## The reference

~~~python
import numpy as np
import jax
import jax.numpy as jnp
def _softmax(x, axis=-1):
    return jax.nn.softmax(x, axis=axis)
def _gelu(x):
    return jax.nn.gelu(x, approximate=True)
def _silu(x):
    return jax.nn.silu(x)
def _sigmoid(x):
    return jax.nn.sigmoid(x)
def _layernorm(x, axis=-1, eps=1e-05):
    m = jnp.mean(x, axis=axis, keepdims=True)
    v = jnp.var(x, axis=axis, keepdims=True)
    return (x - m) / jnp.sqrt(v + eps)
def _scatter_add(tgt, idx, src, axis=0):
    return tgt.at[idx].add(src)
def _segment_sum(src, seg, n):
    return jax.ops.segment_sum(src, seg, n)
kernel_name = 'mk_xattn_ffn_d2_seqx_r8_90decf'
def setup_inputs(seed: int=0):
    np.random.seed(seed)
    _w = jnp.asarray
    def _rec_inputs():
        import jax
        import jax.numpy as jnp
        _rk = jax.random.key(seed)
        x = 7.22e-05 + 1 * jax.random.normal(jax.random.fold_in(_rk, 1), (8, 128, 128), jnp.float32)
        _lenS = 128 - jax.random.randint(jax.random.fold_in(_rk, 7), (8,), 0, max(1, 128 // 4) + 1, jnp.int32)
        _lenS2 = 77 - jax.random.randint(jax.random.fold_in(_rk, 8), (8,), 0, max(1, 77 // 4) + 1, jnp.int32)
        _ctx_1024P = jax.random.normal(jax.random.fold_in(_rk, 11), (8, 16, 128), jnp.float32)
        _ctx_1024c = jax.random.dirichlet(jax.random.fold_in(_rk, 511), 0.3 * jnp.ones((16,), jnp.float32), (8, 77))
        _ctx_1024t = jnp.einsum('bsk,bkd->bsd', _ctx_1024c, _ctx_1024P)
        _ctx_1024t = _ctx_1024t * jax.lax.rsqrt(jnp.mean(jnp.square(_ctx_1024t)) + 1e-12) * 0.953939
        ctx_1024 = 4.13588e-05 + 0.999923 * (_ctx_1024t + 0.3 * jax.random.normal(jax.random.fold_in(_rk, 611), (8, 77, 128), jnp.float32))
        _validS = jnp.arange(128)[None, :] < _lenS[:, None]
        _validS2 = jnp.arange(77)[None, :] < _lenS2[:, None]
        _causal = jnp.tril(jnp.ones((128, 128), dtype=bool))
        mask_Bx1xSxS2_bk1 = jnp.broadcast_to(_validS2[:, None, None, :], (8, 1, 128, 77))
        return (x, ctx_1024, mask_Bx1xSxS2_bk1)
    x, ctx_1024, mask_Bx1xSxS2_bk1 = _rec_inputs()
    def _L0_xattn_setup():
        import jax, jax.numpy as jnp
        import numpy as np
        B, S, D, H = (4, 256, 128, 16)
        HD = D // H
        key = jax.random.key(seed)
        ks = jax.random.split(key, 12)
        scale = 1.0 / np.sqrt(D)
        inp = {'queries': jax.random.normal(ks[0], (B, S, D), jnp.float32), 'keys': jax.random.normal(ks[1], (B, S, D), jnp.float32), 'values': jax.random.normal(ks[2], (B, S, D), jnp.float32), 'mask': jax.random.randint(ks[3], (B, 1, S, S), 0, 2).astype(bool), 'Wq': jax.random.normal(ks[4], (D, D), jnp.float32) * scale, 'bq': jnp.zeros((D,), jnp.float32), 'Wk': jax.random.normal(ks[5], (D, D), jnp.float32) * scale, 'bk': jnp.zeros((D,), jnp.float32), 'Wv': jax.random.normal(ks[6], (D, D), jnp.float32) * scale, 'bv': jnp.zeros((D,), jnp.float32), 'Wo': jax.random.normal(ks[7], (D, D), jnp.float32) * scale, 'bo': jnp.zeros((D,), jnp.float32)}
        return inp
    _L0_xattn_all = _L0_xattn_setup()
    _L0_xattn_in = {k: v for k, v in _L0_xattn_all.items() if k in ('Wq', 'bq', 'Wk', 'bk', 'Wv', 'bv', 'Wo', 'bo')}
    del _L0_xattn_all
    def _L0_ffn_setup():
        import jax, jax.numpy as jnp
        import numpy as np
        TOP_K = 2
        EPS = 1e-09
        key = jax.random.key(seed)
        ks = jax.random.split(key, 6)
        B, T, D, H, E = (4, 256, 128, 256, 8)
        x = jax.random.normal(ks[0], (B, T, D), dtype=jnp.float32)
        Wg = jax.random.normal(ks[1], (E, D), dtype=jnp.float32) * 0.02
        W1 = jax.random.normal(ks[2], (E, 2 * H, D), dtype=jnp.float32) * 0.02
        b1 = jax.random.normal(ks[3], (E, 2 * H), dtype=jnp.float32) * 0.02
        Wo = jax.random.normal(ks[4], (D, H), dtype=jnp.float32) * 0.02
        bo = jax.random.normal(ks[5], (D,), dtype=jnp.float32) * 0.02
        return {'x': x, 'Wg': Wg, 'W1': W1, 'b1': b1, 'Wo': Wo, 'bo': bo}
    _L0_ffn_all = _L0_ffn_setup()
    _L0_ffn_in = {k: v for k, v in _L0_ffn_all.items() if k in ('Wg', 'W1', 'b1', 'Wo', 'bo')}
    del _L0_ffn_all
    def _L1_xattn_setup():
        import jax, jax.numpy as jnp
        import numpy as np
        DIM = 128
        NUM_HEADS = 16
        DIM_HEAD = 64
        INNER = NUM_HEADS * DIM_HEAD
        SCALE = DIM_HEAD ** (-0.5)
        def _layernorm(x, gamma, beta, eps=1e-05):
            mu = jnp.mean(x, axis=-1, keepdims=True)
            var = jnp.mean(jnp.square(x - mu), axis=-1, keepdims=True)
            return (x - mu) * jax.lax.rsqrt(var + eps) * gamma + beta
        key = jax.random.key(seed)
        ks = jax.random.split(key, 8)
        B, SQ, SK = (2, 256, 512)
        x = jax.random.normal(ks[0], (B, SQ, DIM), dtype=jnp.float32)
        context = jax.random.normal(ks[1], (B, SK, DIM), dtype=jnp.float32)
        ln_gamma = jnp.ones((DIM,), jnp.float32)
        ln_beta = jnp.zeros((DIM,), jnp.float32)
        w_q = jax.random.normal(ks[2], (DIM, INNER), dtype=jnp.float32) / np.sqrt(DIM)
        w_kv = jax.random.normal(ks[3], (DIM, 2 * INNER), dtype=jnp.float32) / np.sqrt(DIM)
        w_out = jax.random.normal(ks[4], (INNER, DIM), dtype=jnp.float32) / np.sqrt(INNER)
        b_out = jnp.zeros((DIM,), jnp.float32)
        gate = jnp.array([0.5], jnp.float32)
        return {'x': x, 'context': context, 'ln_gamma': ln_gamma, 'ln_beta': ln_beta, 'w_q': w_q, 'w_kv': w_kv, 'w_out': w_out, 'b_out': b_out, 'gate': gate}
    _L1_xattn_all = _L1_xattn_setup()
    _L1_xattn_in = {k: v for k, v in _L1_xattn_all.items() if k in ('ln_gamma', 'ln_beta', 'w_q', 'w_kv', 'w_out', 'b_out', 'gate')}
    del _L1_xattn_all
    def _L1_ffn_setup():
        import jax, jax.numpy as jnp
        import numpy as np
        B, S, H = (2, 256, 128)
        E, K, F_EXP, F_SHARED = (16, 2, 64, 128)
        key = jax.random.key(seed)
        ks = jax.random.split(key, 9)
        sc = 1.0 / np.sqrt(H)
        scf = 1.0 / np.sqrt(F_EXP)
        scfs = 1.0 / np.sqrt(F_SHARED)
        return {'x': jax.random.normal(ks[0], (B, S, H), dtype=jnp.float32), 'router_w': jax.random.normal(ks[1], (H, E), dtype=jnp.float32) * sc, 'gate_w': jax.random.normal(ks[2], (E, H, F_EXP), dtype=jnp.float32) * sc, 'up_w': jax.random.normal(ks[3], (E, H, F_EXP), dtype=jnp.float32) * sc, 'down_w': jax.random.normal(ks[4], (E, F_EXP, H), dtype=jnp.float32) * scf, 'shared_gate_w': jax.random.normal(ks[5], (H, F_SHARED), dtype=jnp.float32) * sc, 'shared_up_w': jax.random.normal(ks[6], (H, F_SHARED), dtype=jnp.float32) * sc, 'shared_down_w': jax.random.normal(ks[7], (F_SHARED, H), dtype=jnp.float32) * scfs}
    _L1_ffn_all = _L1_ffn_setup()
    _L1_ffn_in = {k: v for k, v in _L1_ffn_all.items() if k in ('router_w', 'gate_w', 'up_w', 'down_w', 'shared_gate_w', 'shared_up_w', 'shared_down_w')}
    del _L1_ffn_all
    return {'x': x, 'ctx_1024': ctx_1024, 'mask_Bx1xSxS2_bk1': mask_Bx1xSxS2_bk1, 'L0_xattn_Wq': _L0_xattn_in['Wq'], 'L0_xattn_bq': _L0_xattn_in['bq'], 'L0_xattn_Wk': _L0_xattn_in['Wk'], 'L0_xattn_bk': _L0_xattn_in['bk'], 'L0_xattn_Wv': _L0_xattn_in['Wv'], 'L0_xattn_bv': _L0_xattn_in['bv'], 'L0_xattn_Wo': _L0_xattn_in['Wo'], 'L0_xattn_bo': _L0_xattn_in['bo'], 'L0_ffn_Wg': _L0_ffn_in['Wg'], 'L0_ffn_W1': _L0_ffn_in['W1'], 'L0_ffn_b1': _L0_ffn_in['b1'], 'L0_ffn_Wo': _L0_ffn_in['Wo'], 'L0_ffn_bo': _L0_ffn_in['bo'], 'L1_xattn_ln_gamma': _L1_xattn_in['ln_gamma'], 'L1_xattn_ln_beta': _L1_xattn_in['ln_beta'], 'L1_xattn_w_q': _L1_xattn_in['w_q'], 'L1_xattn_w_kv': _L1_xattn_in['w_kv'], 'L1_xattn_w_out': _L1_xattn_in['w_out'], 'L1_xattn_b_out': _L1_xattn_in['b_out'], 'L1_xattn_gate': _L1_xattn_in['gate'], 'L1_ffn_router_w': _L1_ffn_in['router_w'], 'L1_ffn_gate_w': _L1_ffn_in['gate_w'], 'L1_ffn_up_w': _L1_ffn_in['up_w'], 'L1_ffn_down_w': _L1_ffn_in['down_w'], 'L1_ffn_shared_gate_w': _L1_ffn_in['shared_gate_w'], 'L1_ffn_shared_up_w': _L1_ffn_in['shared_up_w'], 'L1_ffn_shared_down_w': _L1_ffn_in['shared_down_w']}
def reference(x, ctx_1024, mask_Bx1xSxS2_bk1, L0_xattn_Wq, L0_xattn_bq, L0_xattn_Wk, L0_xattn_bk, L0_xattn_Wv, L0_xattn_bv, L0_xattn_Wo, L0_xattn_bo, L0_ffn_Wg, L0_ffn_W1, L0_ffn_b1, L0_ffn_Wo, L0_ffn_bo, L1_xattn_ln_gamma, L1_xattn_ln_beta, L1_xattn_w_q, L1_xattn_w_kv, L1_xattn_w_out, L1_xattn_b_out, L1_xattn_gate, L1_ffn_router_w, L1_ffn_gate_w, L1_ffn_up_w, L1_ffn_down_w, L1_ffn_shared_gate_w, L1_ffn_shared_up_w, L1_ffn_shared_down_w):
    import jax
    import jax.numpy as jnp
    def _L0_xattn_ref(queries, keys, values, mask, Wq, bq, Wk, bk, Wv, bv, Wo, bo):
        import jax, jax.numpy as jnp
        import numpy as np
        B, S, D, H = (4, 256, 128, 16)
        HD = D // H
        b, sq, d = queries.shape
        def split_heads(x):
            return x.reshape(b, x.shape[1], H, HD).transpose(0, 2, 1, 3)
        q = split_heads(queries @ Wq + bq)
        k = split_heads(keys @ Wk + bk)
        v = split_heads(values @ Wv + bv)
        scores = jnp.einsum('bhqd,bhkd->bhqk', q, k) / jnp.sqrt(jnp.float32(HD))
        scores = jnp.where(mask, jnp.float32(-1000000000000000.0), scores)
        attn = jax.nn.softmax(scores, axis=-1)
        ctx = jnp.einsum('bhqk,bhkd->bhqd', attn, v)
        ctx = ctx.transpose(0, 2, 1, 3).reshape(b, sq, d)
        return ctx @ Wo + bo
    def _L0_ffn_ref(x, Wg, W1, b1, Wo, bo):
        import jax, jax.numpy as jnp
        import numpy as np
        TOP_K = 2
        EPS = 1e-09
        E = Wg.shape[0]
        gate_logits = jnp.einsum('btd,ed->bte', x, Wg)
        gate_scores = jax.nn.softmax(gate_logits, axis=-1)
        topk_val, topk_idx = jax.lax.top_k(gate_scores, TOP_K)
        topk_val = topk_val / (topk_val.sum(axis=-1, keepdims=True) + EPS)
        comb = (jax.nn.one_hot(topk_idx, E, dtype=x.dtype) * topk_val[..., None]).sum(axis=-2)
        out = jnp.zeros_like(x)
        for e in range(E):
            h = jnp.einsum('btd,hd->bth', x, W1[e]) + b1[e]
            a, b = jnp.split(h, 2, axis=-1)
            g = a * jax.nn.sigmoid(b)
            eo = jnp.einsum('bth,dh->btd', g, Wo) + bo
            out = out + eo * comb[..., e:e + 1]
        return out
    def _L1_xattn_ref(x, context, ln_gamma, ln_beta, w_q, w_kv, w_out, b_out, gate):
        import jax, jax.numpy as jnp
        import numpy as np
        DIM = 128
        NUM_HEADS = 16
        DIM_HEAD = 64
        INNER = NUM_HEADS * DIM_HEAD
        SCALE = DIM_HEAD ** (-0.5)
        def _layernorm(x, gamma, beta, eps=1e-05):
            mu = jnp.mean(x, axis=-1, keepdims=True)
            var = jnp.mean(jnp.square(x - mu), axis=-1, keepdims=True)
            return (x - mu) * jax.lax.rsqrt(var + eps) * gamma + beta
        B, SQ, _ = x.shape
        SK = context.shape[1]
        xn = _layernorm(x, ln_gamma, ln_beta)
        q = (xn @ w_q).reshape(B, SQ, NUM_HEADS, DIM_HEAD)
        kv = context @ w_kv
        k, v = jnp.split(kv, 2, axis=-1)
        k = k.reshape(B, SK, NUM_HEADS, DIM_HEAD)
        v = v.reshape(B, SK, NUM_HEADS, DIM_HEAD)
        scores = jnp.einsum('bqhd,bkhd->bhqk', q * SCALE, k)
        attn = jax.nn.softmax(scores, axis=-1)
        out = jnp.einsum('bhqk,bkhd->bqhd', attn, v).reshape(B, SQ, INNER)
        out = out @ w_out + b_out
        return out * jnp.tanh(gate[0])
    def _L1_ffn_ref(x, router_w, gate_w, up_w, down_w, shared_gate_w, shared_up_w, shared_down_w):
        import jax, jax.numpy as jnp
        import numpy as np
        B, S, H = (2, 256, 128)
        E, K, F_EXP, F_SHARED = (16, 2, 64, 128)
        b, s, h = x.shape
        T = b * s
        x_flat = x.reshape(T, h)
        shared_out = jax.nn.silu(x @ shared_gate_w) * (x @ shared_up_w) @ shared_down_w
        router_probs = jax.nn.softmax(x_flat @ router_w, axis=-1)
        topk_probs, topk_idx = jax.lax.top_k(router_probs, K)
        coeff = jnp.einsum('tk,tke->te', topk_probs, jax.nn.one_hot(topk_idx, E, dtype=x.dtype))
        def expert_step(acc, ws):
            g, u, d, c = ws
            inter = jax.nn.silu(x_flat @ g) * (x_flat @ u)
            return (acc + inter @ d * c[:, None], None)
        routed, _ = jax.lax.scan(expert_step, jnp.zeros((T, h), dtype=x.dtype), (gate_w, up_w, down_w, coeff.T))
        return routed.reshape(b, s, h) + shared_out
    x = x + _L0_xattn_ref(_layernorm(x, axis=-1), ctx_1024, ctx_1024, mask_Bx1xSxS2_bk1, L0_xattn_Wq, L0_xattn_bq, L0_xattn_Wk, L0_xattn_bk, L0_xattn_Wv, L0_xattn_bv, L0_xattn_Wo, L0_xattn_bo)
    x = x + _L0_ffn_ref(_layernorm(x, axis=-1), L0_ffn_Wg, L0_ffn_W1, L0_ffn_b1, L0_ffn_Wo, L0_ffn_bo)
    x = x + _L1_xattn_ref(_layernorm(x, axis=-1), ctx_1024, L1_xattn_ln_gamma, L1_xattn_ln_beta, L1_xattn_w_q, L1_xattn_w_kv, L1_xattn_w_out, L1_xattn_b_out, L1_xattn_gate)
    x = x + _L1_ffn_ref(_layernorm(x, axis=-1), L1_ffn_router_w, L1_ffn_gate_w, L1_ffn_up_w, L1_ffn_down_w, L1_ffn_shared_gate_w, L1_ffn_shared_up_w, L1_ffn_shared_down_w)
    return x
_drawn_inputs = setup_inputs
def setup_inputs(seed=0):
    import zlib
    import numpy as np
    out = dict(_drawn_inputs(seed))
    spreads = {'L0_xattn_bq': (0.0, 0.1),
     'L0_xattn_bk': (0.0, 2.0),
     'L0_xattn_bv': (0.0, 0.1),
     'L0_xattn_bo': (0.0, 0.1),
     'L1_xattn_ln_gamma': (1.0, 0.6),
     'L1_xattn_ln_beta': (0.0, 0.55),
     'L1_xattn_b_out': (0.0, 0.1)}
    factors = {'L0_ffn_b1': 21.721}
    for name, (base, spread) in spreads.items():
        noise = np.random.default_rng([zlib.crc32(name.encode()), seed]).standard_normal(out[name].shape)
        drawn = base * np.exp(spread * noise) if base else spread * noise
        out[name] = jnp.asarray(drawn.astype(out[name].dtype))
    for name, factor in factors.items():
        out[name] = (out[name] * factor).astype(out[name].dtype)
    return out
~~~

··········

All that belongs in the answer is the lines from the start of the entries above through the line containing "scale = 1.0 / np.sqrt(D)", each given exactly.

◆ **REPLY**:
## The reference

~~~python
import numpy as np
import jax
import jax.numpy as jnp
def _softmax(x, axis=-1):
    return jax.nn.softmax(x, axis=axis)
def _gelu(x):
    return jax.nn.gelu(x, approximate=True)
def _silu(x):
    return jax.nn.silu(x)
def _sigmoid(x):
    return jax.nn.sigmoid(x)
def _layernorm(x, axis=-1, eps=1e-05):
    m = jnp.mean(x, axis=axis, keepdims=True)
    v = jnp.var(x, axis=axis, keepdims=True)
    return (x - m) / jnp.sqrt(v + eps)
def _scatter_add(tgt, idx, src, axis=0):
    return tgt.at[idx].add(src)
def _segment_sum(src, seg, n):
    return jax.ops.segment_sum(src, seg, n)
kernel_name = 'mk_xattn_ffn_d2_seqx_r8_90decf'
def setup_inputs(seed: int=0):
    np.random.seed(seed)
    _w = jnp.asarray
    def _rec_inputs():
        import jax
        import jax.numpy as jnp
        _rk = jax.random.key(seed)
        x = 7.22e-05 + 1 * jax.random.normal(jax.random.fold_in(_rk, 1), (8, 128, 128), jnp.float32)
        _lenS = 128 - jax.random.randint(jax.random.fold_in(_rk, 7), (8,), 0, max(1, 128 // 4) + 1, jnp.int32)
        _lenS2 = 77 - jax.random.randint(jax.random.fold_in(_rk, 8), (8,), 0, max(1, 77 // 4) + 1, jnp.int32)
        _ctx_1024P = jax.random.normal(jax.random.fold_in(_rk, 11), (8, 16, 128), jnp.float32)
        _ctx_1024c = jax.random.dirichlet(jax.random.fold_in(_rk, 511), 0.3 * jnp.ones((16,), jnp.float32), (8, 77))
        _ctx_1024t = jnp.einsum('bsk,bkd->bsd', _ctx_1024c, _ctx_1024P)
        _ctx_1024t = _ctx_1024t * jax.lax.rsqrt(jnp.mean(jnp.square(_ctx_1024t)) + 1e-12) * 0.953939
        ctx_1024 = 4.13588e-05 + 0.999923 * (_ctx_1024t + 0.3 * jax.random.normal(jax.random.fold_in(_rk, 611), (8, 77, 128), jnp.float32))
        _validS = jnp.arange(128)[None, :] < _lenS[:, None]
        _validS2 = jnp.arange(77)[None, :] < _lenS2[:, None]
        _causal = jnp.tril(jnp.ones((128, 128), dtype=bool))
        mask_Bx1xSxS2_bk1 = jnp.broadcast_to(_validS2[:, None, None, :], (8, 1, 128, 77))
        return (x, ctx_1024, mask_Bx1xSxS2_bk1)
    x, ctx_1024, mask_Bx1xSxS2_bk1 = _rec_inputs()
    def _L0_xattn_setup():
        import jax, jax.numpy as jnp
        import numpy as np
        B, S, D, H = (4, 256, 128, 16)
        HD = D // H
        key = jax.random.key(seed)
        ks = jax.random.split(key, 12)
        scale = 1.0 / np.sqrt(D)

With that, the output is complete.